** Task brief **
Pick out the lines in the listing below that contain the word "stays" and copy them.

** Excerpted data **
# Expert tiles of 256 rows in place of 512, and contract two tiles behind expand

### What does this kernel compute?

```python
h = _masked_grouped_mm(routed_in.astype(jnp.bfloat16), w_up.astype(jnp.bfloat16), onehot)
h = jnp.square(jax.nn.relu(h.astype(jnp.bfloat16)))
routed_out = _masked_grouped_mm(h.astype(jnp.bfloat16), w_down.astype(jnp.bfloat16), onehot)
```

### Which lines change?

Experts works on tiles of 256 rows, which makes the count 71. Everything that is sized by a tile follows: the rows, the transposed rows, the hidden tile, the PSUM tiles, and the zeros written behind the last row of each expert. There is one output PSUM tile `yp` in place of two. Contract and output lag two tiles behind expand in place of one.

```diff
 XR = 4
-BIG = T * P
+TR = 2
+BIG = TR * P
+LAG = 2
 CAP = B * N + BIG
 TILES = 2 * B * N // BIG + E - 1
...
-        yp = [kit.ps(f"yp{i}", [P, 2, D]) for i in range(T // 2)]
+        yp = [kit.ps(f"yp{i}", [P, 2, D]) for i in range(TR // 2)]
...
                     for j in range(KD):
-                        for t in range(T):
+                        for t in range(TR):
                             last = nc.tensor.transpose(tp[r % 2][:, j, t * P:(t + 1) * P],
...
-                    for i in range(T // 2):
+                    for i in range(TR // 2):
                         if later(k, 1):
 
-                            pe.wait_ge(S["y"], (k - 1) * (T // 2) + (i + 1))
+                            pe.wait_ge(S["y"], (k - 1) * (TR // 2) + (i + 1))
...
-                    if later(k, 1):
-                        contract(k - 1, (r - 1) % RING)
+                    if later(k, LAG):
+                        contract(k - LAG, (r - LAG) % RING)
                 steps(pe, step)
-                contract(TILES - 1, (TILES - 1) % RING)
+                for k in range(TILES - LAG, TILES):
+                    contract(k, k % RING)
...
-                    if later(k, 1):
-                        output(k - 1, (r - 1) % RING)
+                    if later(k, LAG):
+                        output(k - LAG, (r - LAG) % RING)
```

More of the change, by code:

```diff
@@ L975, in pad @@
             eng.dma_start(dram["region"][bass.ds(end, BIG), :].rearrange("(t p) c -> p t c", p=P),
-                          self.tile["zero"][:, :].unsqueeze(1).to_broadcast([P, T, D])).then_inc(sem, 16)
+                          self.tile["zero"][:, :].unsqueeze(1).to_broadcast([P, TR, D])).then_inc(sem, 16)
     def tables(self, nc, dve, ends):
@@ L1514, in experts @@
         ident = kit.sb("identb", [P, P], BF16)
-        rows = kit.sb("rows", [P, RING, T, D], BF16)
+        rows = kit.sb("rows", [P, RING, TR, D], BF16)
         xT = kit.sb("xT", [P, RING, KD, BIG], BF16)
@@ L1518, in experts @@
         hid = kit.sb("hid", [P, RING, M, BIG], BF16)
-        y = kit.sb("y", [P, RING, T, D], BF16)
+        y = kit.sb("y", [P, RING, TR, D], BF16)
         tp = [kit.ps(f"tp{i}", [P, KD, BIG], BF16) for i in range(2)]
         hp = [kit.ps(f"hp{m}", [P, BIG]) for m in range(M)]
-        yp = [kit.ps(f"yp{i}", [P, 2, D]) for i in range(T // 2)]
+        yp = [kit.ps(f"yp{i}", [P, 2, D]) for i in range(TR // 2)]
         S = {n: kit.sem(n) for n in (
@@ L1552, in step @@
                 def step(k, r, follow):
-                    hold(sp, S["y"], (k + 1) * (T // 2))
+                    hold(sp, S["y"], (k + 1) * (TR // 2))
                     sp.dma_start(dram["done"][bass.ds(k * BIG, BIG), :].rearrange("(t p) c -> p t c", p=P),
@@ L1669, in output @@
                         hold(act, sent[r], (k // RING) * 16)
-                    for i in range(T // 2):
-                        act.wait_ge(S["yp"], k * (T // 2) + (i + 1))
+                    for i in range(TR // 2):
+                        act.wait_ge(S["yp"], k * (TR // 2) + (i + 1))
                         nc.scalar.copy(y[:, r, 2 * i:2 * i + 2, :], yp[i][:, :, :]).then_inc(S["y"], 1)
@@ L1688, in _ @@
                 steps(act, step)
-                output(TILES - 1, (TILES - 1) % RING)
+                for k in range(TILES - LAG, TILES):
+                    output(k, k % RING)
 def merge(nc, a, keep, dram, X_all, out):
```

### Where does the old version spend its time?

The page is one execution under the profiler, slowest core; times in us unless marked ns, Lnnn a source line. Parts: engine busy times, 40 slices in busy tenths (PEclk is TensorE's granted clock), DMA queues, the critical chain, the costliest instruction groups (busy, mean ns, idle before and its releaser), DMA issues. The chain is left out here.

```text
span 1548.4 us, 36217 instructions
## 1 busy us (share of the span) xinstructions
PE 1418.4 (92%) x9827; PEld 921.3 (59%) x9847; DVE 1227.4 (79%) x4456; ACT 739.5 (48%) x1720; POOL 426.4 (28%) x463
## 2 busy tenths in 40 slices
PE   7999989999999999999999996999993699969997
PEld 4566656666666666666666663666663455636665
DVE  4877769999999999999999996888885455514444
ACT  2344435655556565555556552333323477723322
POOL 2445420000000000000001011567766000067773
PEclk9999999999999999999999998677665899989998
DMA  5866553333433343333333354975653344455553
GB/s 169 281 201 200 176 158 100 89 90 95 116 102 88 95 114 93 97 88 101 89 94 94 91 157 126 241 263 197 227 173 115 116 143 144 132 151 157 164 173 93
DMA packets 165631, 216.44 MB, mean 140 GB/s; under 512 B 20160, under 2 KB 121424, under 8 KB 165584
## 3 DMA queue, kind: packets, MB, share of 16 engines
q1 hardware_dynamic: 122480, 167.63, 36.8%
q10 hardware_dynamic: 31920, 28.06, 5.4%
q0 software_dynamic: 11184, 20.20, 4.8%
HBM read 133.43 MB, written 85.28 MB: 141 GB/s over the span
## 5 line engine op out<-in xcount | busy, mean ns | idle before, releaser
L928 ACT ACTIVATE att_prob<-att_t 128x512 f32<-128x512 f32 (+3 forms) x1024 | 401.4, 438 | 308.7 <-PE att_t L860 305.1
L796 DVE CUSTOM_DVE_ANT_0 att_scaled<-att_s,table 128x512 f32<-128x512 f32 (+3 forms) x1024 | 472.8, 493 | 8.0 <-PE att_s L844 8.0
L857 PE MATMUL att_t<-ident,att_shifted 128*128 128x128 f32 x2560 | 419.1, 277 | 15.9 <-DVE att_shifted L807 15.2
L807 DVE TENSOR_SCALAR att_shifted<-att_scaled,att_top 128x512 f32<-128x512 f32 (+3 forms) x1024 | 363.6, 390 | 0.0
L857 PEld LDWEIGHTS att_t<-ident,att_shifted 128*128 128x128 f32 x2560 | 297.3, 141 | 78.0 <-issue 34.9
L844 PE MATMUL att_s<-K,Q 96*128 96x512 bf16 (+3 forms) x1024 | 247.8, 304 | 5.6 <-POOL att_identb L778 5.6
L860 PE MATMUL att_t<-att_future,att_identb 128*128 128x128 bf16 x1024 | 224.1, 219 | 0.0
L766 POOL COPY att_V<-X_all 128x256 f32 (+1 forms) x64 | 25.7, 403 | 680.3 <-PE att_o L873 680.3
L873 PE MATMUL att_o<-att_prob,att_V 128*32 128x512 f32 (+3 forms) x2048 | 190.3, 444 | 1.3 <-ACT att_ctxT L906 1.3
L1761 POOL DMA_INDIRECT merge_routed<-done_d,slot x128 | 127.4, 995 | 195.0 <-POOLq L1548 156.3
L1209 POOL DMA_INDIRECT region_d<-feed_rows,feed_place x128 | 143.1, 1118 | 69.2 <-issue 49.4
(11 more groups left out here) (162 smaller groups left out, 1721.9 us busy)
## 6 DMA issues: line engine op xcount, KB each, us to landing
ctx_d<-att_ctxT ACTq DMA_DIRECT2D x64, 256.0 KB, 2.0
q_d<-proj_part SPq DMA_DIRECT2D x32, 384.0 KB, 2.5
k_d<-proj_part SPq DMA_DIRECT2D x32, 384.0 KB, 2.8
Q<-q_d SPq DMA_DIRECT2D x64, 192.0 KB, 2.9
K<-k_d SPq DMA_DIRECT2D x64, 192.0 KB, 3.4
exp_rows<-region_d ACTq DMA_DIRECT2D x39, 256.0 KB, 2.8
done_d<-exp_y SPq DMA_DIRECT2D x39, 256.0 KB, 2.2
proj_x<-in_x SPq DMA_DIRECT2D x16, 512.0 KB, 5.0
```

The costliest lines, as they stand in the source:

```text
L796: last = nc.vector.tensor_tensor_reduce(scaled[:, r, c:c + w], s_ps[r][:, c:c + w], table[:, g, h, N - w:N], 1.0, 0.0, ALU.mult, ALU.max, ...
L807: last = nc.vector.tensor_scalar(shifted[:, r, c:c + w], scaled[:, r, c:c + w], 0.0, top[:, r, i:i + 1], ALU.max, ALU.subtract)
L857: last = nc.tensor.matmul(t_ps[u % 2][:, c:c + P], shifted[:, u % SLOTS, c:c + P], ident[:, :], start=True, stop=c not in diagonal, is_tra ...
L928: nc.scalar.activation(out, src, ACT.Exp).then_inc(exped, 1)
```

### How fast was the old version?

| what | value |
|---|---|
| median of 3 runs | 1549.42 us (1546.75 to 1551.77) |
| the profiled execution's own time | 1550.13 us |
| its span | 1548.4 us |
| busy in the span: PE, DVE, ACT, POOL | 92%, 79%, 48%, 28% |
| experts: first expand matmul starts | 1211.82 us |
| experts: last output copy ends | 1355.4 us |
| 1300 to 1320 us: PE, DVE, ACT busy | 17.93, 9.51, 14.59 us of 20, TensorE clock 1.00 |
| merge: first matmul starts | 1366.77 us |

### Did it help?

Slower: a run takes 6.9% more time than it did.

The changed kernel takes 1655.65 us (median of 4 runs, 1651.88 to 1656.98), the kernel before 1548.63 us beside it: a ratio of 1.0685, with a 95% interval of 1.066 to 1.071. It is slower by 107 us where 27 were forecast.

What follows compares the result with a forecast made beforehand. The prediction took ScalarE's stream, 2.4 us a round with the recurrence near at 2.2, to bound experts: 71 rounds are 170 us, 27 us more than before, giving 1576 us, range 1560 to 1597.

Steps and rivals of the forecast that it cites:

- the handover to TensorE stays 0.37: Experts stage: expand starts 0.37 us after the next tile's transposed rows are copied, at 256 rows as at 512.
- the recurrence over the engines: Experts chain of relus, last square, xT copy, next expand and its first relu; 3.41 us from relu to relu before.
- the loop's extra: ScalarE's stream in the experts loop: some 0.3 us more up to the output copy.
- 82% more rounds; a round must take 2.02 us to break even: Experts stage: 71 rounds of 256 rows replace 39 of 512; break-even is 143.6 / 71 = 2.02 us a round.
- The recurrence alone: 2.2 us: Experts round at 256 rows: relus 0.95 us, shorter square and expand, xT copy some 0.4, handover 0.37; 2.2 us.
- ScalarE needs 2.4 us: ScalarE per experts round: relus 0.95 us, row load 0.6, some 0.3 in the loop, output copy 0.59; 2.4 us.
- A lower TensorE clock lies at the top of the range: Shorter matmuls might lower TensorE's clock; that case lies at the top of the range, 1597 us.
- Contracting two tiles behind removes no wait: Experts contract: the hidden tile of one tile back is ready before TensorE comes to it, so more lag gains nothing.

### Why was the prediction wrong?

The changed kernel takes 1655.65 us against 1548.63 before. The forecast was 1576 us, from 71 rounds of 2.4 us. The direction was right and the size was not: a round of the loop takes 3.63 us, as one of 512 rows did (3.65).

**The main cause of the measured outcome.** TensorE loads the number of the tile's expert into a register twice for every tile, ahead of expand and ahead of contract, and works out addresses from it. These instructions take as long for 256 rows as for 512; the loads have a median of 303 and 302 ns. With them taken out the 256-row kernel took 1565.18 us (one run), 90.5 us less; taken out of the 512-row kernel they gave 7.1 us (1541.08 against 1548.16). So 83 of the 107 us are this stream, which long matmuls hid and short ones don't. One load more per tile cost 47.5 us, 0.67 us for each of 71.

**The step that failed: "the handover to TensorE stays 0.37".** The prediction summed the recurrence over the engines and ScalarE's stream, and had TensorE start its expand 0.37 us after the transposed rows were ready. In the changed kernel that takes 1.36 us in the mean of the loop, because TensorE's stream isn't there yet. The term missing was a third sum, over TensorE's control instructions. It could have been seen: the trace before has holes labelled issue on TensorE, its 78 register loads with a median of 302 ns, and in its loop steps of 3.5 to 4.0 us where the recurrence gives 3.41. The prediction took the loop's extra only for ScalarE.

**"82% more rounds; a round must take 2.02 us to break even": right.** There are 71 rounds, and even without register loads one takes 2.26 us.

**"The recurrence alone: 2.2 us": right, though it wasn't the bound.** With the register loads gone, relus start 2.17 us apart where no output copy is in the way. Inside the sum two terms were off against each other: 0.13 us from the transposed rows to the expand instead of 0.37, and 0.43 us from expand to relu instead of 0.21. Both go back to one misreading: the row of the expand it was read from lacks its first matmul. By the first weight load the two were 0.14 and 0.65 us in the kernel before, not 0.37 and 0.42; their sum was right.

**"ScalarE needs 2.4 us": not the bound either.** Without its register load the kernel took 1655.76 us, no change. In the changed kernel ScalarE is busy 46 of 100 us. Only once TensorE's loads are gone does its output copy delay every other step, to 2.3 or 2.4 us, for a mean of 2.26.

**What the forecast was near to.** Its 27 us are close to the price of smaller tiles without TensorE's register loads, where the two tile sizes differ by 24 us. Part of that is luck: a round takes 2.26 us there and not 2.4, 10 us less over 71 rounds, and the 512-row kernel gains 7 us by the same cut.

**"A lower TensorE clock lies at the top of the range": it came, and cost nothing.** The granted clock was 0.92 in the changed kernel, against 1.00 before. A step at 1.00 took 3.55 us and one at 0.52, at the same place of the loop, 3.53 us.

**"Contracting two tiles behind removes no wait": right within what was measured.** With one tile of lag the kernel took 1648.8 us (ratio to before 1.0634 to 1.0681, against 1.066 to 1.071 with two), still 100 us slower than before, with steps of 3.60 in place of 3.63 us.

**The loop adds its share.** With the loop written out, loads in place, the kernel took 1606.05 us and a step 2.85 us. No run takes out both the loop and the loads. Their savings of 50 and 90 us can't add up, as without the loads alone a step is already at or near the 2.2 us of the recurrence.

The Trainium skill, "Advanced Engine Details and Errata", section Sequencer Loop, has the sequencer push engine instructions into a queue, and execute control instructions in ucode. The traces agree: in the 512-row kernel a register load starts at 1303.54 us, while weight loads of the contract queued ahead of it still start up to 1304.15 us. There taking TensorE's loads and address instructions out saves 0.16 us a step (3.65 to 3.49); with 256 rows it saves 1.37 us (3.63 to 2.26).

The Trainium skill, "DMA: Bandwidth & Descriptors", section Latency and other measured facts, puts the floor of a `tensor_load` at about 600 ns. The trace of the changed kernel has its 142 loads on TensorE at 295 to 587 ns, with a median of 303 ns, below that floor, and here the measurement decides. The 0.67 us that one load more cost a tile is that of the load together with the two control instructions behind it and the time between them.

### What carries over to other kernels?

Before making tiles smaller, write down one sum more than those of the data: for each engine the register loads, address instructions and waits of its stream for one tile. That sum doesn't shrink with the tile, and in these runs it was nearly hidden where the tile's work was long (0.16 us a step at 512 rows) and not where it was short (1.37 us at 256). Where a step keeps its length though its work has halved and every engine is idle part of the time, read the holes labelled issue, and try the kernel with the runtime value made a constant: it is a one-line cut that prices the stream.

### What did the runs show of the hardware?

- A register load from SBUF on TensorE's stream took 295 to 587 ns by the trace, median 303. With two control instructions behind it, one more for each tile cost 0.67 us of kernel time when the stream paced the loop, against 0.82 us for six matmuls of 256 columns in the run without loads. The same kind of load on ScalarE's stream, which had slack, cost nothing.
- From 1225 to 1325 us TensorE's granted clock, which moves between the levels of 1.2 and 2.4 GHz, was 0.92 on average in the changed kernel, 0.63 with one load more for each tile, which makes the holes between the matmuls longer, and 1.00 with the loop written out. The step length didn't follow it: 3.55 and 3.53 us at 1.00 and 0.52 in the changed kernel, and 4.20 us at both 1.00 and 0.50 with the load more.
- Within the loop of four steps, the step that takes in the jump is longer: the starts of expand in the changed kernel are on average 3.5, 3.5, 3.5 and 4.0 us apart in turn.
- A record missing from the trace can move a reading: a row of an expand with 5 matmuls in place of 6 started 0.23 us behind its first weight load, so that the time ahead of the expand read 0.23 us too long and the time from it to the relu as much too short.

** Result of this task **
- the handover to TensorE stays 0.37: Experts stage: expand starts 0.37 us after the next tile's transposed rows are copied, at 256 rows as at 512.
**The step that failed: "the handover to TensorE stays 0.37".** The prediction summed the recurrence over the engines and ScalarE's stream, and had TensorE start its expand 0.37 us after the transposed rows were ready. In the changed kernel that takes 1.36 us in the mean of the loop, because TensorE's stream isn't there yet. The term missing was a third sum, over TensorE's control instructions. It could have been seen: the trace before has holes labelled issue on TensorE, its 78 register loads with a median of 302 ns, and in its loop steps of 3.5 to 4.0 us where the recurrence gives 3.41. The prediction took the loop's extra only for ScalarE.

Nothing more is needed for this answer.